# Assignment
When you reach the line containing "A Trainium2 kernel" in the entries below, start writing out each line exactly, and stop after the line containing "16, 2048), jnp.float32)".

# Entries taken from a collection
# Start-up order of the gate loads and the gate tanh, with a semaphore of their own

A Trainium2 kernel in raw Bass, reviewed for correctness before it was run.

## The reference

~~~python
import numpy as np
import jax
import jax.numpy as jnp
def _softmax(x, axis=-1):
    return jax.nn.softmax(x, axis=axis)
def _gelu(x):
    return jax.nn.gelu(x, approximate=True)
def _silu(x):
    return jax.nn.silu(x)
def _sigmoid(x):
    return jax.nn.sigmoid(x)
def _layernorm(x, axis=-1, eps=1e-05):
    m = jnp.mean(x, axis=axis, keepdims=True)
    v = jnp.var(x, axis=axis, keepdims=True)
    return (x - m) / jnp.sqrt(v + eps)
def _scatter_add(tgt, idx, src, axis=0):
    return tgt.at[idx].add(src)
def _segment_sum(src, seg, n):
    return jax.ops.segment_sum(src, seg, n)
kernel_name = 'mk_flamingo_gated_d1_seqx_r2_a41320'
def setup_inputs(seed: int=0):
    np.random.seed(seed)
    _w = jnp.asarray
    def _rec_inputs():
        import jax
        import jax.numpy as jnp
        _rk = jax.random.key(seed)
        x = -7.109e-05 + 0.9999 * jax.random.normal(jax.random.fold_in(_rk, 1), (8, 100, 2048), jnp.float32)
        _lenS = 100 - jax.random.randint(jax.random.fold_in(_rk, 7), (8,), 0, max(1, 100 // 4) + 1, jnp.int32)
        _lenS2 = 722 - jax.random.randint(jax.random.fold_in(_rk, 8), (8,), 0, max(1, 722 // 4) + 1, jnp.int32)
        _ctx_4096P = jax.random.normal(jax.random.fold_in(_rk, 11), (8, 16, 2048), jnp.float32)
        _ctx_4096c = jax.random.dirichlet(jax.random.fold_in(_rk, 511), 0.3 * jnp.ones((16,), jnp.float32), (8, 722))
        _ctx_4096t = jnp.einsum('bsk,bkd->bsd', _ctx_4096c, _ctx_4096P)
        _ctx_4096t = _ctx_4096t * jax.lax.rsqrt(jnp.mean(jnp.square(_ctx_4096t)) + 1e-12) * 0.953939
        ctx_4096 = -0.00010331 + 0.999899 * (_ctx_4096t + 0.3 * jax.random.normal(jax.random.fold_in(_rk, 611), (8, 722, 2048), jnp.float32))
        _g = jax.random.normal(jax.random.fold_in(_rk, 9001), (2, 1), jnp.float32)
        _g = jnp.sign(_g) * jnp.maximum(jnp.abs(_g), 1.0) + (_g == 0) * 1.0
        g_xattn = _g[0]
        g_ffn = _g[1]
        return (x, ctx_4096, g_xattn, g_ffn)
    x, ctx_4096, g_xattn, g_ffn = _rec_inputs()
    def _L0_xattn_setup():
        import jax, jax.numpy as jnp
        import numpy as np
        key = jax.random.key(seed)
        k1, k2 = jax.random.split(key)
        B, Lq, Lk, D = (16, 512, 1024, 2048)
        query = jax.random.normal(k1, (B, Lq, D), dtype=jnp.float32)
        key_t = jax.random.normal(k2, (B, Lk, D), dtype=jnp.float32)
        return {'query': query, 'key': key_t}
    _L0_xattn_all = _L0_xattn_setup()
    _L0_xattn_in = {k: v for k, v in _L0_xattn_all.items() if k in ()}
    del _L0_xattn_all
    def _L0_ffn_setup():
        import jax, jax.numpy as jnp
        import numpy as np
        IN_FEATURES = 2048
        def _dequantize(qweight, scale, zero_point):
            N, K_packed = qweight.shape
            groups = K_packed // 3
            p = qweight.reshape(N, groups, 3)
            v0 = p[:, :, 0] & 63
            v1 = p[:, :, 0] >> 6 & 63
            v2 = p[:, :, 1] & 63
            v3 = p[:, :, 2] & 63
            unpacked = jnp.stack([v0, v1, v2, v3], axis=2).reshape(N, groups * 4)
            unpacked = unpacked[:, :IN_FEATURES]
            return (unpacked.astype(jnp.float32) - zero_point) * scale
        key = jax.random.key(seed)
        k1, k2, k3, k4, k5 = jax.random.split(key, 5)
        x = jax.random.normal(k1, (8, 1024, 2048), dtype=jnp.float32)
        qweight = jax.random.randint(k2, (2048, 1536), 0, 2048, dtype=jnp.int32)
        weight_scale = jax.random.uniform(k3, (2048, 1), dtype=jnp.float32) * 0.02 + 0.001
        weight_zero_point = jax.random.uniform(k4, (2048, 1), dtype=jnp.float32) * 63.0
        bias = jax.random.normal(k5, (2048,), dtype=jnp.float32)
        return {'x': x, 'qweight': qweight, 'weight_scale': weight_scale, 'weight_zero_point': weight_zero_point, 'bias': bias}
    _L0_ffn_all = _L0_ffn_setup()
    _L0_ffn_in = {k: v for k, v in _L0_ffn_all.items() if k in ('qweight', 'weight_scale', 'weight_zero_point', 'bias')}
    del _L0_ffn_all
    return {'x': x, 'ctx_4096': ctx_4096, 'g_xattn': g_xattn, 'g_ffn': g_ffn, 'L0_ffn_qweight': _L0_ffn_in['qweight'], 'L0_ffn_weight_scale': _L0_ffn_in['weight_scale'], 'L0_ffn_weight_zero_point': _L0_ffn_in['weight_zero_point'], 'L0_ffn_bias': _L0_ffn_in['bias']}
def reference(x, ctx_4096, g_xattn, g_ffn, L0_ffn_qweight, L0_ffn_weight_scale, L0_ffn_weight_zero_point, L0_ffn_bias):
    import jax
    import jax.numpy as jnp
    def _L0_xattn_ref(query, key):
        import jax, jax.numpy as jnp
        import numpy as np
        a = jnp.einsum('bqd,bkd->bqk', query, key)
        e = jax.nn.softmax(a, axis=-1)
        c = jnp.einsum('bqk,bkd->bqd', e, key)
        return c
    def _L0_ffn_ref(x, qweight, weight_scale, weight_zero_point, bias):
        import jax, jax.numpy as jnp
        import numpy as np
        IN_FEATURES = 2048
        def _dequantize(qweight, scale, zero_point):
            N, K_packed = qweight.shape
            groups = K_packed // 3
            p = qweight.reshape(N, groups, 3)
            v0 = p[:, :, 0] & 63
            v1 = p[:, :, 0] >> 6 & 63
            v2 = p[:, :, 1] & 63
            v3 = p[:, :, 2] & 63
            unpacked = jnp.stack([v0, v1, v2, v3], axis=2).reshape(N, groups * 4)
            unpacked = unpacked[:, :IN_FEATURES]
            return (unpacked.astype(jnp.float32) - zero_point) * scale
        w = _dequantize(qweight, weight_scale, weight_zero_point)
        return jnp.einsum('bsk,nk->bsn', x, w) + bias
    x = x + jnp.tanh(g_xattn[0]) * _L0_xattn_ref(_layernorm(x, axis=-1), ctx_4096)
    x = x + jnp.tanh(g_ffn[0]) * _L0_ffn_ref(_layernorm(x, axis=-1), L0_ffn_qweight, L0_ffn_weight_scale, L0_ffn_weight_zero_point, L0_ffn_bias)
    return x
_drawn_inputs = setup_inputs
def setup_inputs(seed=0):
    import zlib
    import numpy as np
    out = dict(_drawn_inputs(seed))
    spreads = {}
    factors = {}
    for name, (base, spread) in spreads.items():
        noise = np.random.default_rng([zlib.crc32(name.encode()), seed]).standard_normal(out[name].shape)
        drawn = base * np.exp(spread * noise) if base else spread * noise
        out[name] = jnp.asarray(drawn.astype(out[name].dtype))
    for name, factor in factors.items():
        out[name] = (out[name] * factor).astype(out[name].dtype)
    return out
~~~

# Exercise solution
A Trainium2 kernel in raw Bass, reviewed for correctness before it was run.

## The reference

~~~python
import numpy as np
import jax
import jax.numpy as jnp
def _softmax(x, axis=-1):
    return jax.nn.softmax(x, axis=axis)
def _gelu(x):
    return jax.nn.gelu(x, approximate=True)
def _silu(x):
    return jax.nn.silu(x)
def _sigmoid(x):
    return jax.nn.sigmoid(x)
def _layernorm(x, axis=-1, eps=1e-05):
    m = jnp.mean(x, axis=axis, keepdims=True)
    v = jnp.var(x, axis=axis, keepdims=True)
    return (x - m) / jnp.sqrt(v + eps)
def _scatter_add(tgt, idx, src, axis=0):
    return tgt.at[idx].add(src)
def _segment_sum(src, seg, n):
    return jax.ops.segment_sum(src, seg, n)
kernel_name = 'mk_flamingo_gated_d1_seqx_r2_a41320'
def setup_inputs(seed: int=0):
    np.random.seed(seed)
    _w = jnp.asarray
    def _rec_inputs():
        import jax
        import jax.numpy as jnp
        _rk = jax.random.key(seed)
        x = -7.109e-05 + 0.9999 * jax.random.normal(jax.random.fold_in(_rk, 1), (8, 100, 2048), jnp.float32)
        _lenS = 100 - jax.random.randint(jax.random.fold_in(_rk, 7), (8,), 0, max(1, 100 // 4) + 1, jnp.int32)
        _lenS2 = 722 - jax.random.randint(jax.random.fold_in(_rk, 8), (8,), 0, max(1, 722 // 4) + 1, jnp.int32)
        _ctx_4096P = jax.random.normal(jax.random.fold_in(_rk, 11), (8, 16, 2048), jnp.float32)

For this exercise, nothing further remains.